Hanya tiga tahun di Jakarta, hingga lulus SMP, saya akhirnya
merantau ke Berau – Kalimantan Timur. Ajakan pakde membuat saya mencoba
memberanikan diri menembus belantara Kalimantan yang konon dikenal hanya berisi
hutan. Nyatanya dugaan itu salah besar. Sebab Kalimantan memang terbukti
sebagai daerah masa depan bagi bangsa ini. Namun, entah kapan masa depan itu
datang.
Selama merantau di Kalimantan ini lah membuat kedekatan
seorang ibu dan anak mulai memudar. Ketika itu, jelas tidak ada telepon
seluler. Kalau pun ada cara komunikasi yang cepat hanya telegram. Itu pun hanya
bisa menulis bahasa yang singkat padat dan jelas. Berkirim surat pun jarang,
karena saya sibuk bekerja di sebuah warung makan. Nyaris tak ada waktu untuk
sekadar menulis surat. Pulang dari warung, badan sudah lelah dan mata langsung
terpejam. Pagi hari, sebelum azan berkumandang, sudah harus bangun lagi memasak
di dapur. Sebuah rutinitas yang cukup melelahkan.
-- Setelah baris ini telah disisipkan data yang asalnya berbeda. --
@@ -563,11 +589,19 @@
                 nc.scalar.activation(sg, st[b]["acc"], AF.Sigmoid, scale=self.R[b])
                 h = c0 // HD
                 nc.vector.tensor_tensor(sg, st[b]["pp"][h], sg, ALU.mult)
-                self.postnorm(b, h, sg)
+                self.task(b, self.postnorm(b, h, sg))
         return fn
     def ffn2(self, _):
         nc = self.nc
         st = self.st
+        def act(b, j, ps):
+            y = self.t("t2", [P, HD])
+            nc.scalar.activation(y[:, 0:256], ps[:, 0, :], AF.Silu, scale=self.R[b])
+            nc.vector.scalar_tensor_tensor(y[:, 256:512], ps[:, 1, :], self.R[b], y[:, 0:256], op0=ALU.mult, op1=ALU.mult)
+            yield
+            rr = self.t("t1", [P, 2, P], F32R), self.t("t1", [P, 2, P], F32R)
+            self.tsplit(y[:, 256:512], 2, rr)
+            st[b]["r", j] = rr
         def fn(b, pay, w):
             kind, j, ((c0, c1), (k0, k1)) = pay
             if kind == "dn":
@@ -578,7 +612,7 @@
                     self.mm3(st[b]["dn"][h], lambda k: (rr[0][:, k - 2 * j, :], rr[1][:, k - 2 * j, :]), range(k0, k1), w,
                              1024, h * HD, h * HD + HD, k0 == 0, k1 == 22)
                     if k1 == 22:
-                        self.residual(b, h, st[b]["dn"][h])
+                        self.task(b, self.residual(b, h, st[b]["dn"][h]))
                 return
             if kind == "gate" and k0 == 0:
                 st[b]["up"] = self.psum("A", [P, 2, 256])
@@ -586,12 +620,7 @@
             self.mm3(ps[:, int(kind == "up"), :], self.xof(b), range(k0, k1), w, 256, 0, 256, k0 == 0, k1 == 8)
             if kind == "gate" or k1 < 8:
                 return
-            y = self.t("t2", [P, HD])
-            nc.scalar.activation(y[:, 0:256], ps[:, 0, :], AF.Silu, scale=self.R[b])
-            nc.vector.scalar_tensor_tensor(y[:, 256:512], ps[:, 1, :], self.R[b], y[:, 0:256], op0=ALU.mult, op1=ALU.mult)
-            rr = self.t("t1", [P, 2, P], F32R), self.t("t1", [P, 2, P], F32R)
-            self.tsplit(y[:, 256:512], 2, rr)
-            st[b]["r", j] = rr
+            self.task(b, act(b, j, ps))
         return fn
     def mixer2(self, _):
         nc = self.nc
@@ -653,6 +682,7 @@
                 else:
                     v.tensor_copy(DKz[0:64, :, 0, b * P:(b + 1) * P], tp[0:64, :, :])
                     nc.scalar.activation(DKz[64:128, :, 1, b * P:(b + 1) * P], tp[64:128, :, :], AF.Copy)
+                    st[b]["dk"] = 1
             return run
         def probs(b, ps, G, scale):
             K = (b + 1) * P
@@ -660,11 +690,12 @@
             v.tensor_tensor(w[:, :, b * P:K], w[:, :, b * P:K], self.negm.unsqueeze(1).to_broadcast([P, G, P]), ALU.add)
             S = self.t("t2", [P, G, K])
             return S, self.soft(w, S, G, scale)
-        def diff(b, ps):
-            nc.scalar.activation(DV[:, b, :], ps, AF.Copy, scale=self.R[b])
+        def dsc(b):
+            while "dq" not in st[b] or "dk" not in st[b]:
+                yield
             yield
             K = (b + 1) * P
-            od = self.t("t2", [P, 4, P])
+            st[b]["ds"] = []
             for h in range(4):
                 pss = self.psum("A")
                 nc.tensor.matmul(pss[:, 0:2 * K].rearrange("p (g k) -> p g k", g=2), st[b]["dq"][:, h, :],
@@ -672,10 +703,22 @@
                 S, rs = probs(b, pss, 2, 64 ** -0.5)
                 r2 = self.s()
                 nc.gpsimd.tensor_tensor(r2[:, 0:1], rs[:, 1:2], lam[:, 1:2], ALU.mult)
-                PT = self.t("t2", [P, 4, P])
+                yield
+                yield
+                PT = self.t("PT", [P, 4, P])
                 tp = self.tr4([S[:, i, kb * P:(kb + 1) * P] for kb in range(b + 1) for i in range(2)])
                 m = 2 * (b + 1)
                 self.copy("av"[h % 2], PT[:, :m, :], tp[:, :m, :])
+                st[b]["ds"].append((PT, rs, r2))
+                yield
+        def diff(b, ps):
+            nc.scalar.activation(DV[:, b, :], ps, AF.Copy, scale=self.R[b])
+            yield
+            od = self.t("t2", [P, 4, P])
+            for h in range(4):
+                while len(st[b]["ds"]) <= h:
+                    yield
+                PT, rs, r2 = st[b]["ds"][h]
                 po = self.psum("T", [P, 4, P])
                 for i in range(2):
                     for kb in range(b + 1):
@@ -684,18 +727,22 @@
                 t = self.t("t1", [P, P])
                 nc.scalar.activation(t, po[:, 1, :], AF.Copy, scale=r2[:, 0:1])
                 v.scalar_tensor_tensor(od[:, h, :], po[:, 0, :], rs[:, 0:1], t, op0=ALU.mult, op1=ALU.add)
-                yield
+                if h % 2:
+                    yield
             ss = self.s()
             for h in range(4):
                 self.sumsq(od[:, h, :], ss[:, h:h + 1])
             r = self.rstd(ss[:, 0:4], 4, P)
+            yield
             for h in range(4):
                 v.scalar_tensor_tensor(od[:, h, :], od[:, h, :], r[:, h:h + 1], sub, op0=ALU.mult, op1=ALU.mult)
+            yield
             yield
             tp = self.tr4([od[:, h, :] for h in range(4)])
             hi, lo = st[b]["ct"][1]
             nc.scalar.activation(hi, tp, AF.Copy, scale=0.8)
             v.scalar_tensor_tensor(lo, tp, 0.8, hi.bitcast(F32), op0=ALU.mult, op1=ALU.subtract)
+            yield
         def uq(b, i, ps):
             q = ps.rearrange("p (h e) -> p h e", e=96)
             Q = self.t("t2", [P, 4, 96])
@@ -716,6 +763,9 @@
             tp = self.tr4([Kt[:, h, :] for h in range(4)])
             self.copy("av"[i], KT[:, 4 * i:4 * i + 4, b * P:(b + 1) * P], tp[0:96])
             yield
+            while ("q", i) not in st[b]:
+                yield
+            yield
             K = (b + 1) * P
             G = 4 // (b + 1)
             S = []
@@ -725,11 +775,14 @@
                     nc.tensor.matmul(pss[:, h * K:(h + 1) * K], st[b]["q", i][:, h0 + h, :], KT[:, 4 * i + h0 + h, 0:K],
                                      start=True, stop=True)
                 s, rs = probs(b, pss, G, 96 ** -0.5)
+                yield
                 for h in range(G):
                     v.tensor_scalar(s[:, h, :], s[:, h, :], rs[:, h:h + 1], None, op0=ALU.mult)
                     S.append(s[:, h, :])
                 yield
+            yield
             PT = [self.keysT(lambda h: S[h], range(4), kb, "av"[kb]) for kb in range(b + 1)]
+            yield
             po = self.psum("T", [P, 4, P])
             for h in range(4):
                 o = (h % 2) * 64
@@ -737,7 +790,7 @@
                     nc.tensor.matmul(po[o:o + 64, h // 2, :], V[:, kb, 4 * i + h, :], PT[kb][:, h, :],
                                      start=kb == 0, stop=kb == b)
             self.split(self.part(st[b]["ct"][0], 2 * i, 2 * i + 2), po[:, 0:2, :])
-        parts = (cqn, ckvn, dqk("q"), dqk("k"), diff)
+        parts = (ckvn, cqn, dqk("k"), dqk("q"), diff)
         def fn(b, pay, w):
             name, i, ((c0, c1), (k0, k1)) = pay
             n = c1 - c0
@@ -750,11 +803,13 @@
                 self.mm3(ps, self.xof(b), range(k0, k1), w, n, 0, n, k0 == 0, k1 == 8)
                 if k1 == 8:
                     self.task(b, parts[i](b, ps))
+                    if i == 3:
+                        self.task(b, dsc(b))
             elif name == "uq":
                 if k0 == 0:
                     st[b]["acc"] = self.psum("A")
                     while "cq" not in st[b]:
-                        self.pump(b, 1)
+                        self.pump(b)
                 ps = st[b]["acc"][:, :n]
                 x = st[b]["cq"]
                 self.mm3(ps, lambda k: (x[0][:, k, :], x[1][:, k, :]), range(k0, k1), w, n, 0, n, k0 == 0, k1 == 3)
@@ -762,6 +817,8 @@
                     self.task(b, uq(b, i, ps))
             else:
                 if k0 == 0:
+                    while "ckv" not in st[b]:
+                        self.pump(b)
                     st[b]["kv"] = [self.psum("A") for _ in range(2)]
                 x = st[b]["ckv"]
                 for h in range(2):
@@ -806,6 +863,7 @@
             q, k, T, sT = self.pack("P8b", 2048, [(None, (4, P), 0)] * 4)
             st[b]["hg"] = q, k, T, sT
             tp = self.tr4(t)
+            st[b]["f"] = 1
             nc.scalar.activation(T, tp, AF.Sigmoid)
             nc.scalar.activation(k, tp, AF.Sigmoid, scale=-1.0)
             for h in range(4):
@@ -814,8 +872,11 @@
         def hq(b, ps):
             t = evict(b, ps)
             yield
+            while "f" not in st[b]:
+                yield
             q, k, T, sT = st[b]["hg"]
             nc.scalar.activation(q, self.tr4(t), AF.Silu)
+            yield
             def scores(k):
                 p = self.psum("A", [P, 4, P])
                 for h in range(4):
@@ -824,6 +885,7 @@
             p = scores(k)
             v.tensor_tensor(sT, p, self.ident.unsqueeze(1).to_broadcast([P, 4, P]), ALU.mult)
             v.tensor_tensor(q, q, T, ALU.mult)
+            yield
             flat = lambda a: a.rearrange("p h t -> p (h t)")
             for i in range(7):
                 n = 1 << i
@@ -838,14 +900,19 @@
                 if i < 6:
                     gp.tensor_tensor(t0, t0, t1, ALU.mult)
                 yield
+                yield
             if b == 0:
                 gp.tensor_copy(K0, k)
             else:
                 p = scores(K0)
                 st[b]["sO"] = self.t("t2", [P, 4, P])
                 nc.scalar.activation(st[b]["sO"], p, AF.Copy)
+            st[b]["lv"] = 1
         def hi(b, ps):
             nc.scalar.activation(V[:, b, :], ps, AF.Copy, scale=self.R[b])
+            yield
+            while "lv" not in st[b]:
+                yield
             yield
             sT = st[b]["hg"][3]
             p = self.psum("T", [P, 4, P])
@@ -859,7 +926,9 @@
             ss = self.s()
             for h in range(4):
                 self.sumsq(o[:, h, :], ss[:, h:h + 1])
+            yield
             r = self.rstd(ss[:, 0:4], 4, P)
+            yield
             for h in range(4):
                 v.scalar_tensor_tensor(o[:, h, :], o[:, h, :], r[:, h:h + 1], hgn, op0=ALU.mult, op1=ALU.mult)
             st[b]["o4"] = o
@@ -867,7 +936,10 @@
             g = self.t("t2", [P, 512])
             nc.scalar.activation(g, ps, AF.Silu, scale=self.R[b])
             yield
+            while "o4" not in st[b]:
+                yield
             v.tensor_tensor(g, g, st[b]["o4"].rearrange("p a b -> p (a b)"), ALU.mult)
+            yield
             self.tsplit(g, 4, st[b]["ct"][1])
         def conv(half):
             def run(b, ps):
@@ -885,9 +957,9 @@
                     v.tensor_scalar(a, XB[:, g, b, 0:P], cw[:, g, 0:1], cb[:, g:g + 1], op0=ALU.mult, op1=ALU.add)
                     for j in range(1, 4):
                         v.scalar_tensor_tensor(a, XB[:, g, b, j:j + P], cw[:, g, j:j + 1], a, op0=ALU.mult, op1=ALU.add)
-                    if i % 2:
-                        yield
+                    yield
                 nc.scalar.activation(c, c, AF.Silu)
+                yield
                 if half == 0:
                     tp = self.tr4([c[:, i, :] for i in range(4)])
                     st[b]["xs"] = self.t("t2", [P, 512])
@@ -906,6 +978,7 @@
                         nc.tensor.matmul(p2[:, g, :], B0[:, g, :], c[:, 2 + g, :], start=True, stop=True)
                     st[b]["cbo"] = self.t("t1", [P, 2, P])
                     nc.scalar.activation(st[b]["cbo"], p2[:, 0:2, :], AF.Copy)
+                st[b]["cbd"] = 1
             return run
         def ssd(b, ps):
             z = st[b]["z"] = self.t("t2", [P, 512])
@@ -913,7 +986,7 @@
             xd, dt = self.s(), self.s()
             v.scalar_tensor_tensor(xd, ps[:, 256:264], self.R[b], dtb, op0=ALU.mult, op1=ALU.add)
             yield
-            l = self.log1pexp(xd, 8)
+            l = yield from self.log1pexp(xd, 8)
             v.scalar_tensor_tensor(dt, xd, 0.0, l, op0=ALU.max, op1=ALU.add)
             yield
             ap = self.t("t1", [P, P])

Sebenarnya, di kantor Telkom Berau, tersedia warung
telekomunikasi alias wartel. Namun, untuk bisa menelpon, harus antre cukup
lama. Pagi-pagi sekali, harus mendaftarkan nama terlebih dahulu. Sebuah buku
panjang, seperti daftar absen waktu di sekolah, sudah penuh berisi nama orang
lain. Saya ternyata masuk ke urutan 39.
Begitu selepas maghrib, suasana di wartel sudah sangat
padat. Sebanyak 6 kamar bicara umum sudah terisi. Sementara di ruang tunggu
juga sudah padat. Ruangan 8 x 6 meter tak mampu menampung semua calon penelpon
di ruang tunggu tak sedikit yang harus menunggu di pelataran hingga di tempat
parkir.
Setelah antre selama 3 jam, akhirnya saya mendapat giliran
untuk masuk kamar bicara umum. Nomor yang saya hubungi adalah rumah pemilik
usaha industri tas, tempat ibu bekerja. Dasar apes, dering suara telpon di
ujung sana tak kunjung diangkat. Rupanya sang penghuni rumah sudah lelap semua.
Jadilah waktu menunggu berjam-jam sia-sia. Harapan untuk sekadar bertegur sapa
dengan ibu pun sirna.
Kondisi itulah yang menyebabkan saya menjadi semakin jauh
dengan ibu. Saya yakin, tidak ada ibu yang tidak sayang dengan anaknya. Di
balik fisik yang saling berjauhan, ibu selalu mendoakan diri saya. Terbukti,
saya tak pernah mengalami sesuatu yang membahayakan. Meski harus bekerja di
warung, bekerja serabutan sebagai penagih arisan, hingga sesekali bekerja
sebagai kuli harian, tetap saya lakoni dengan nyaman.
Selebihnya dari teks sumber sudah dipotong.